Que ce soit à Venise, Toronto, Rotterdam, Genève, à Angers, ou ailleurs, certains spectateurs adorent le film, d’autres ne l’aiment pas et semblent dérangés par quelque chose, le côté insaisissable peut-être. L’armée du salut a remporté Le Prix Spécial du Jury au festival « Tous écrans » à Genève et le Grand Prix du Jury au festival « Premiers Plans » d’Angers 2014.
Et comment s’est passée sa présentation au Festival du Cinéma marocain, à Tanger en février dernier ?

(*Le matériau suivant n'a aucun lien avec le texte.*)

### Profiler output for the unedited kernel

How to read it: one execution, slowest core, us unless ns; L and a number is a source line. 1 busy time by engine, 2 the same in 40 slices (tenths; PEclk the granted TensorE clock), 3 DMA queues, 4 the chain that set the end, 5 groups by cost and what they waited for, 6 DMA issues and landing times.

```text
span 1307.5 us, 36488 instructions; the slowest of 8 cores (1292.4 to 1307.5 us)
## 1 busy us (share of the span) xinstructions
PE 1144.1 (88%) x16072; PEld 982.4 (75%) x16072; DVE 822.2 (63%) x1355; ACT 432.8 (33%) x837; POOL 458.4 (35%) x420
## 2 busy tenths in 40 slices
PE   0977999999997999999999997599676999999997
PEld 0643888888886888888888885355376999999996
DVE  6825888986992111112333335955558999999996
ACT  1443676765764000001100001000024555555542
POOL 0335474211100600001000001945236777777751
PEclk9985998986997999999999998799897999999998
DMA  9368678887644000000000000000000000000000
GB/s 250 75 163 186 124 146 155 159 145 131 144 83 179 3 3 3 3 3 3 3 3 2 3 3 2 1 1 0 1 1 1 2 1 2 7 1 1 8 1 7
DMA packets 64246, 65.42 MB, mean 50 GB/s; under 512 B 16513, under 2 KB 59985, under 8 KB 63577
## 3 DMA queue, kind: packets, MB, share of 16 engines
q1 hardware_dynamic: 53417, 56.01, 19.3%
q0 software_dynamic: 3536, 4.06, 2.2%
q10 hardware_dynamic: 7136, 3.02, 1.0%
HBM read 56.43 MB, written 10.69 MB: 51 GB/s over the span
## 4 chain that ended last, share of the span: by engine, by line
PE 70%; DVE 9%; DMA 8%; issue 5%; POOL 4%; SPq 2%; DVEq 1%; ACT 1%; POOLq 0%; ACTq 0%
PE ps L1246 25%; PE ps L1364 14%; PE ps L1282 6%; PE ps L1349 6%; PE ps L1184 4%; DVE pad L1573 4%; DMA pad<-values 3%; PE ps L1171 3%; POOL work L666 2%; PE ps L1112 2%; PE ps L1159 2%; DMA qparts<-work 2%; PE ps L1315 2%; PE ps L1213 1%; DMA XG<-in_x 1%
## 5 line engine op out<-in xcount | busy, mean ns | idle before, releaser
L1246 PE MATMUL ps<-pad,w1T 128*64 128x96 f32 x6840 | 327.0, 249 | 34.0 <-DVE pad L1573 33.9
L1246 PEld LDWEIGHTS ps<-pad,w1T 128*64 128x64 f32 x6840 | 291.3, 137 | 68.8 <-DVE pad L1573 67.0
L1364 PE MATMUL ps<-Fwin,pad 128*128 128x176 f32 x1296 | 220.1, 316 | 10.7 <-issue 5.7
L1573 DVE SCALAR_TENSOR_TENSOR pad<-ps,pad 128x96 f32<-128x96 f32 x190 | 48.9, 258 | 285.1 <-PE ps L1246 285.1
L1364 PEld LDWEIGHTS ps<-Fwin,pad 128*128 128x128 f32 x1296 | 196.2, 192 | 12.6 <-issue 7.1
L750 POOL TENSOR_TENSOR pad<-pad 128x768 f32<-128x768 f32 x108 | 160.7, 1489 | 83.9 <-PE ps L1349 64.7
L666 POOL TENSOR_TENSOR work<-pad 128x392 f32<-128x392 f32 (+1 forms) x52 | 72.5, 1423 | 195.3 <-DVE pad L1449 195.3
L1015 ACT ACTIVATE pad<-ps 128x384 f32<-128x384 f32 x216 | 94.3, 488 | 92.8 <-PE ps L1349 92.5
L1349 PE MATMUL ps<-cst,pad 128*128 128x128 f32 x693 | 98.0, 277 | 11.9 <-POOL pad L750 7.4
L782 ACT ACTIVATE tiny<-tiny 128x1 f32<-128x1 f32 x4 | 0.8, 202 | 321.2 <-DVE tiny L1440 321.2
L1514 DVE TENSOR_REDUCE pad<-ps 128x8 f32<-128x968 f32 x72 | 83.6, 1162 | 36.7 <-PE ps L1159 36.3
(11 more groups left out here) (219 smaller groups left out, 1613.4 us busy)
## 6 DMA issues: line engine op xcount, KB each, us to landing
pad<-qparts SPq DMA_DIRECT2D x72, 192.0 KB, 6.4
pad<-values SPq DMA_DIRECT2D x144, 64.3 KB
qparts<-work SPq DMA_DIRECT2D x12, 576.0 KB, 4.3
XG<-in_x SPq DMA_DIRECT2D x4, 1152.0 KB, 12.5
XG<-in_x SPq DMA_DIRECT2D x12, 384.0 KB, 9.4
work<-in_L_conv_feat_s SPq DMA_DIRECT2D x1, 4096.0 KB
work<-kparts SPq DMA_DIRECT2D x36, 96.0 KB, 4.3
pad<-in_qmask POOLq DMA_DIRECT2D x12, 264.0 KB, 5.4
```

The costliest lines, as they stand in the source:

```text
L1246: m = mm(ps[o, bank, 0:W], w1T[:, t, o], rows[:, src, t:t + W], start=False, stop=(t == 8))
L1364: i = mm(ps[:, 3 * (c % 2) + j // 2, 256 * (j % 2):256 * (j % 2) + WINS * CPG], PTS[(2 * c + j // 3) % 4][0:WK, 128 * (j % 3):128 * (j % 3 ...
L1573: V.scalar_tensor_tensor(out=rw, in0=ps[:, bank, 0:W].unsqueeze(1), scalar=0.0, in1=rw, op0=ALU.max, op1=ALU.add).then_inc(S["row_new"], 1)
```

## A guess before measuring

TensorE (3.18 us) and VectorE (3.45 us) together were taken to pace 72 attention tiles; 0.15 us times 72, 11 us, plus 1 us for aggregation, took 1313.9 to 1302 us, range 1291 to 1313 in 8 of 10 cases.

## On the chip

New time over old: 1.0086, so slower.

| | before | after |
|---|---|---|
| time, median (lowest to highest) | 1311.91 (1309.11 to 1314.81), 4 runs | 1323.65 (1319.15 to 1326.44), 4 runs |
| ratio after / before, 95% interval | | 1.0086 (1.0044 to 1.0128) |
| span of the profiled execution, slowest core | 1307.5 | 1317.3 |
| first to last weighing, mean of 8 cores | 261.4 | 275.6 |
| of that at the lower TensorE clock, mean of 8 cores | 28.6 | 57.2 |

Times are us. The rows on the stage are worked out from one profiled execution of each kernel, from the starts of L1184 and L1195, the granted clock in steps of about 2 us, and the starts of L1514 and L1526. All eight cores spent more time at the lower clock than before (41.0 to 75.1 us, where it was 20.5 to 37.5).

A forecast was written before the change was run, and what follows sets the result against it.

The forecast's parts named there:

Il y avait une certaine tension, c’est vrai. On craignait que la projection ne soit troublée par des manifestations d’islamistes et de conservateurs. Finalement, il n’y a rien eu de ce genre… Pendant la projection, les spectateurs marocains ont ri presque d’un bout à l’autre du film. C’étaient des rires de gêne. Ils se voyaient dans les images, ils se retrouvaient dans le film, mais ils ne pouvaient pas le reconnaître. Le lendemain, à la conférence de presse, j’ai parlé en arabe dialectal et à cœur ouvert de la terrible situation des homosexuels au Maroc. Les humiliations et les viols sans que personne ne leur vienne en aide. J’ai essayé d’être le plus sincère possible. C’est quand même révoltant, déshonorant et très triste que l’homosexualité soit toujours considérée comme un crime dans les pays arabes…
Vous considérez-vous comme un artiste engagé, militant ?
Engagé, bien sûr. Et si je peux aider d’une manière encore plus militante la cause de l’homosexualité, je le ferai sans hésiter.